Opinion
CASE NO. 1:07 CV 2097.
October 31, 2007
MEMORANDUM OF OPINION AND ORDER
Pro se plaintiff Donnell Mitchell filed the above-captioned in forma pauperis action against Earle B. Turner on July 13, 2007. Mr. Mitchell asserts "[t]his action is commenced pursuant to SECTION 42: 12131 (ADA) AND 42.12121 § 12112.2201 and 2202 and 42 U.S.C., section 1983. SEC. 12101. [Section 2]." Compl. at 4 (emphasis in original). He alleges Mr. Turner purposely violated his rights under the Americans with Disabilities Act ("ADA") when he failed "TO PROTECT HIS RIGHTS AS A DISABLED PERSON FROM UNWANTED SEXUAL HARASSMENT AT THE MERCY OF CLEVELAND POLICE DETECTIVES AND CLERKS AT HIS PLACE OF WORK." Id. at 3. He seeks $5,000,000.00 in "LOST REVENUE" for "BREAKING OUR WRITTEN CONTRACT THAT ALLOWED DONNELL MITCHELL TO WRITE BAIL BONDS IN THE CITY OF CLEVELAND'S MUNICIPAL COURT." Id.
Relevant Facts
The complaint is devoid of any relevant facts in support of Mr. Mitchell's allegations. He advises that Mr. Turner is responsible for hiring "ANGRY UNDER EDUCATED (sic) CITY OF CLEVELAND EMPLOYEES THAT ENGAGE IN ATTEMPTED EXTORTION AND BRIBERY WITH NO PROFESSIONALISM." Id. at 2. This has allegedly led to plaintiff's "MEDICAL MENTAL SEIZURE WHEN DEALING WITH THESE UNPROFESSIONAL CITY OF CLEVELAND EMPLOYEES." Id.Standard of Review
Although pro se pleadings are liberally construed, Boag v. MacDougall, 454 U.S. 364, 365 (1982) (per curiam); Haines v. Kerner, 404 U.S. 519, 520 (1972), the district court is required to dismiss a claim under 28 U.S.C. § 1915(e) if it fails to state a basis upon which relief can be granted, or if it lacks an arguable basis in law or fact. Neitzke v. Williams, 490 U.S. 319 (1989); Lawler v. Marshall, 898 F.2d 1196 (6th Cir. 1990);Sistrunk v. City of Strongsville, 99 F.3d 194, 197 (6th Cir. 1996). For the reasons stated below, this action will be dismissed pursuant to § 1915(e).Analysis
Mr. Mitchell has failed to state a claim under either § 12101 or § 12112 of the ADA. The Act was not passed as a general protection of medically afflicted persons; rather it protects people who are discriminated against either because they are in fact disabled or because their employer mistakenly believes them to be disabled. See Christian v. St. Anthony Medical Center, Inc., 117 F.3d 1051 (7th Cir. 1997), cert. denied, 523 U.S. 1022 (1998); see also Monette v. Elec. Data Sys. Corp., 90 F.3d 1173, 1185 (6th Cir. 1996) (prima facie case). The ADA prohibits an employer from discriminating "against a qualified individual with a disability because of the disability of such individual in regard to job application procedures, the hiring, advancement, or discharge of employees, employee compensation, job training, and other terms, conditions, and privileges of employment." 42 U.S.C. § 12112(a).

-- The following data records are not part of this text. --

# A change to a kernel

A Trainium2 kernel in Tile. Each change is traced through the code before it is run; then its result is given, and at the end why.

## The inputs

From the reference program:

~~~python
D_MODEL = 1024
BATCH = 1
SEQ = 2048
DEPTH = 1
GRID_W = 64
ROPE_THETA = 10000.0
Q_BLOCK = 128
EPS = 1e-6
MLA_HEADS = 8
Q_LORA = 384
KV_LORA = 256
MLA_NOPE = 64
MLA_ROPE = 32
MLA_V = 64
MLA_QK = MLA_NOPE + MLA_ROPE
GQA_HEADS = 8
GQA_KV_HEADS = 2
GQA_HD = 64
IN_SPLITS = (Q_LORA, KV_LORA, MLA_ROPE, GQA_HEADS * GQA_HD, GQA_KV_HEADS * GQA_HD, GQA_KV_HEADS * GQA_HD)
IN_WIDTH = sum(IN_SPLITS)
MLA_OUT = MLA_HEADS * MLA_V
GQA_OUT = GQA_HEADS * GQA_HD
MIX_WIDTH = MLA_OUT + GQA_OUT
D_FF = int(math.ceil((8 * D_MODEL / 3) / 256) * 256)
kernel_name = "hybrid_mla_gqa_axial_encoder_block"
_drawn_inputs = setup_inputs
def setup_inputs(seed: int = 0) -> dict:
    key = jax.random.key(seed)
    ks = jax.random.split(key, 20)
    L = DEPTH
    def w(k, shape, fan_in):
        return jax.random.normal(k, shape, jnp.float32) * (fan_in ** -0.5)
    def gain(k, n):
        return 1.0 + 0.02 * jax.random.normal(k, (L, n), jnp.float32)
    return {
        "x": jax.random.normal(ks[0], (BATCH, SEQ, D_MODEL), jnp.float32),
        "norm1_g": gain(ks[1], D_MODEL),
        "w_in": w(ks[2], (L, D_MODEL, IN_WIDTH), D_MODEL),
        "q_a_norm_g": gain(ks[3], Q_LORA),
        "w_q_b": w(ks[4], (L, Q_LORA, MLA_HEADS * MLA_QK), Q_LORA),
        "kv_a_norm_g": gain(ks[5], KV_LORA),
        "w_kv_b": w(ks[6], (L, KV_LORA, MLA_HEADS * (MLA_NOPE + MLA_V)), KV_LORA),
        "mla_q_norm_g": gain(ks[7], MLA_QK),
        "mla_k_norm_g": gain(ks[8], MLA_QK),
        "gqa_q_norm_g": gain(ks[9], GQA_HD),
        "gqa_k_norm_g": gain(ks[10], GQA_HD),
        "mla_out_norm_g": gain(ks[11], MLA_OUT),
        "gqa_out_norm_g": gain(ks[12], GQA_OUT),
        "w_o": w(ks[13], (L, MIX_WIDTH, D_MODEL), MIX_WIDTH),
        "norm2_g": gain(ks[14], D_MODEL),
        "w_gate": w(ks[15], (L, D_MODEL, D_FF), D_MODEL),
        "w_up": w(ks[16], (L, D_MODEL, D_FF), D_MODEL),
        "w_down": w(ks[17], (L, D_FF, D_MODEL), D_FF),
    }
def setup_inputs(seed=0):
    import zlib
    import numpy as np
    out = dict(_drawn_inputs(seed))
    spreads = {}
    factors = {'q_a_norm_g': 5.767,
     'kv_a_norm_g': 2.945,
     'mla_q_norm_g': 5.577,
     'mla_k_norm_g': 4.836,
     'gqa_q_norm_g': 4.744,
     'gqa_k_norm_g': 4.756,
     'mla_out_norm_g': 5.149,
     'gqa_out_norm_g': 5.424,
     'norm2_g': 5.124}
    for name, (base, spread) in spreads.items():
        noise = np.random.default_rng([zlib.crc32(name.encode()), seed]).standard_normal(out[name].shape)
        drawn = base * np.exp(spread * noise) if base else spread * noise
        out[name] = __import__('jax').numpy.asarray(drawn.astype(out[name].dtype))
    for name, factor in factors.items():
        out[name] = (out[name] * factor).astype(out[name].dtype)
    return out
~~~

Defendant is not Mr. Mitchell's employer. Moreover, the plaintiff has not alleged that he has a disability or that his disability was not accommodated by a public entity. Principles requiring generous construction of pro se pleadings are not without limits. Beaudett v. City of Hampton, 775 F.2d 1274, 1277 (4th Cir. 1985). District courts are not required to conjure up questions never squarely presented to them or to construct full blown claims from sentence fragments. Id. at 1278. To do so would "require . . . [the courts] to explore exhaustively all potential claims of a pro se plaintiff, . . . [and] would . . . transform the district court from its legitimate advisory role to the improper role of an advocate seeking out the strongest arguments and most successful strategies for a party." Id. at 1278. Notwithstanding the myriad of factual allegations and legal conclusions, neither the ADA nor 42 U.S.C. § 1983 provide the protection Mr. Mitchell seeks. Moreover, it appears that the plaintiff has not obtained an EEOC right-to-sue letter, which is a precondition to filing a lawsuit for discrimination under Title VII or the ADA in federal court. See 42 U.S.C. § 2000e-5(f)(1). Therefore, he has failed to state a claim for relief.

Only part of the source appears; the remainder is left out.